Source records

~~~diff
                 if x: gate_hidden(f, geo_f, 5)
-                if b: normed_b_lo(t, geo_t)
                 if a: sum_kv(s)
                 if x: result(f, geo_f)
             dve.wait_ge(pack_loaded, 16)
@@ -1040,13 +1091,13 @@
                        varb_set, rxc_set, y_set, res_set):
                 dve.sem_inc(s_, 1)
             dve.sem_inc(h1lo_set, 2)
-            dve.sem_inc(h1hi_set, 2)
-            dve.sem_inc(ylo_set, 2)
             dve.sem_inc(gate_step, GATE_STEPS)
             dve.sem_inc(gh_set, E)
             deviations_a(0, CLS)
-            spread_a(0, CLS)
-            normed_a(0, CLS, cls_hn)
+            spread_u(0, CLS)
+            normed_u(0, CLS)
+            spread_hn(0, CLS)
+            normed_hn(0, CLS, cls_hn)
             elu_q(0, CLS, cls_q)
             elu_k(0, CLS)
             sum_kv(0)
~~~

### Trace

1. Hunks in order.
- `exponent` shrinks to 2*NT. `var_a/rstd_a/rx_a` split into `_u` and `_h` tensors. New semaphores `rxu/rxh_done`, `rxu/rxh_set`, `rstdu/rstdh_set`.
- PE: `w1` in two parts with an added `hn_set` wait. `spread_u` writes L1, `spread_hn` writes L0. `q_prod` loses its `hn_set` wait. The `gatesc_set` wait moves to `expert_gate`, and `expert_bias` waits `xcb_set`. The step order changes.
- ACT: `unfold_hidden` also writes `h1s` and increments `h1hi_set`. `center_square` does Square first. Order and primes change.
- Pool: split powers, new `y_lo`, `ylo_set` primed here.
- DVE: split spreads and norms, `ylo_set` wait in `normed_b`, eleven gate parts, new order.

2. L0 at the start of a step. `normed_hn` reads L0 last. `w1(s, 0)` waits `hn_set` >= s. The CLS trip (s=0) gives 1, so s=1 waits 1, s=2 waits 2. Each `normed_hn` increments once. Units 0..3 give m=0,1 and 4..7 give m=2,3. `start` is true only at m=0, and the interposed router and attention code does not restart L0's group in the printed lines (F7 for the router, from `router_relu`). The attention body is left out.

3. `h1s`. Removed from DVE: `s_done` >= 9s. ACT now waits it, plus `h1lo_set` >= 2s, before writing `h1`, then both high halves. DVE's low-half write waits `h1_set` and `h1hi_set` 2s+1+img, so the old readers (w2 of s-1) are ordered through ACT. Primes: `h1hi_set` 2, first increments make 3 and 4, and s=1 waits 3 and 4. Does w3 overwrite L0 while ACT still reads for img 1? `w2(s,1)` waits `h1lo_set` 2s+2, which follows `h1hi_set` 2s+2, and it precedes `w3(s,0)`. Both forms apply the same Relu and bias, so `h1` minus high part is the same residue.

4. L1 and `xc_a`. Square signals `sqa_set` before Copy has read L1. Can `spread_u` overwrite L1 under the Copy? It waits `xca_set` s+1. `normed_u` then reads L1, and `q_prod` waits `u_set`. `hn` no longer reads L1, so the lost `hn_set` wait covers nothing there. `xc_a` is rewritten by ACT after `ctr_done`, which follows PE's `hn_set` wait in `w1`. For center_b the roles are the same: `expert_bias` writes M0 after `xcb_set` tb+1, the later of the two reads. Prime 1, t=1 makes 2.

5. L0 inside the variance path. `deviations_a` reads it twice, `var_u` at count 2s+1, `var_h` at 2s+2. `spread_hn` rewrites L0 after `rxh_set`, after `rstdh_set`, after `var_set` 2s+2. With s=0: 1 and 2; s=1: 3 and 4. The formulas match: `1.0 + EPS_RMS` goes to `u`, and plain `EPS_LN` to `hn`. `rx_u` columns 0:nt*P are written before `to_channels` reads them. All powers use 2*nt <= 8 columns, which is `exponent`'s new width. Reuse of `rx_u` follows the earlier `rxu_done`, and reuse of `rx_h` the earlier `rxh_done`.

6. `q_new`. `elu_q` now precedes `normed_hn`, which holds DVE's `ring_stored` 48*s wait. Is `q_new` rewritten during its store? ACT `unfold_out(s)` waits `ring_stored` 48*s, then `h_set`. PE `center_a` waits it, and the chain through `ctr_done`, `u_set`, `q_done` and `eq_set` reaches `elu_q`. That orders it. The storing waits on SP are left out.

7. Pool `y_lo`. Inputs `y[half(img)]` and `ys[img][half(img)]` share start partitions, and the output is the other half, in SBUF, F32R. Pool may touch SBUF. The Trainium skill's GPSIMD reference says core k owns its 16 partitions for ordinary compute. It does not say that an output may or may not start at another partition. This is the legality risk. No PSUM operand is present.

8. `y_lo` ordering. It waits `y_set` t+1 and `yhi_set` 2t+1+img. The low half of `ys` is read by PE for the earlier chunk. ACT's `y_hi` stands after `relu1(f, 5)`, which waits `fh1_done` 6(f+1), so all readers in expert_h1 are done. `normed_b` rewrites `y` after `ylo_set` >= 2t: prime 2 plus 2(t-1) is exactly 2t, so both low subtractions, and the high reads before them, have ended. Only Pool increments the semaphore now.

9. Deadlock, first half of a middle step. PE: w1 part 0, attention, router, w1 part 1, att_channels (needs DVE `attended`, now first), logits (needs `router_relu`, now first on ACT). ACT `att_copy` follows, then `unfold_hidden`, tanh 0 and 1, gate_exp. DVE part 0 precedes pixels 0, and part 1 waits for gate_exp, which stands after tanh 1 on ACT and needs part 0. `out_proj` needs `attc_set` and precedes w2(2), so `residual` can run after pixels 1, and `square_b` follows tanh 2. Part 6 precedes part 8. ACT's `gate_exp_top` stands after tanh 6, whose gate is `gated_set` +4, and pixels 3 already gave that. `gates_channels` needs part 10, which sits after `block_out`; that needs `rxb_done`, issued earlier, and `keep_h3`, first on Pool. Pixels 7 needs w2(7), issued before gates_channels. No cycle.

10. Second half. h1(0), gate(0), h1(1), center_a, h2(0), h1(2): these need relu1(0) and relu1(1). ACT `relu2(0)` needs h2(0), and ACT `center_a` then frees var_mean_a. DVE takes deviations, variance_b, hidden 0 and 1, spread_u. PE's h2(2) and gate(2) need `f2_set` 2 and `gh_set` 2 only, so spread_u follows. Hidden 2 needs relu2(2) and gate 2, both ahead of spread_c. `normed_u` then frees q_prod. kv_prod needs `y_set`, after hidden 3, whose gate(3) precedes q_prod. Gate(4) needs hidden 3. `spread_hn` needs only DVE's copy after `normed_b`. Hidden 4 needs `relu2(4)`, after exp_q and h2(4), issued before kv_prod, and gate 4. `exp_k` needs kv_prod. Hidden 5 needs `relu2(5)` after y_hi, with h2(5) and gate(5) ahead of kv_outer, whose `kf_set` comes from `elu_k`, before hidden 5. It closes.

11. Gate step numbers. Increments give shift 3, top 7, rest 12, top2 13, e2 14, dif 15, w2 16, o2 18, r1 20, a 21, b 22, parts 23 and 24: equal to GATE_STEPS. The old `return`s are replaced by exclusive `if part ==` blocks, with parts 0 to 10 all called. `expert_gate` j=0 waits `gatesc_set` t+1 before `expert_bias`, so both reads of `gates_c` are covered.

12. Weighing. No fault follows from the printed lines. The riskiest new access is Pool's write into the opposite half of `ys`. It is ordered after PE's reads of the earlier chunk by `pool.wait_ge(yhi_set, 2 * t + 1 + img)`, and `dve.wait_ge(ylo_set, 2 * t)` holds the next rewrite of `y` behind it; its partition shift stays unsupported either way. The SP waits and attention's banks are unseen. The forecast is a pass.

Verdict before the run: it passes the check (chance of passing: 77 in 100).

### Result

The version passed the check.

**Task directions:**
Extract exactly and only the lines above from the line containing "and primes change." through the line containing "- DVE: split", both end lines included.

**Finished task:**
- ACT: `unfold_hidden` also writes `h1s` and increments `h1hi_set`. `center_square` does Square first. Order and primes change.
- Pool: split powers, new `y_lo`, `ylo_set` primed here.
- DVE: split spreads and norms, `ylo_set` wait in `normed_b`, eleven gate parts, new order.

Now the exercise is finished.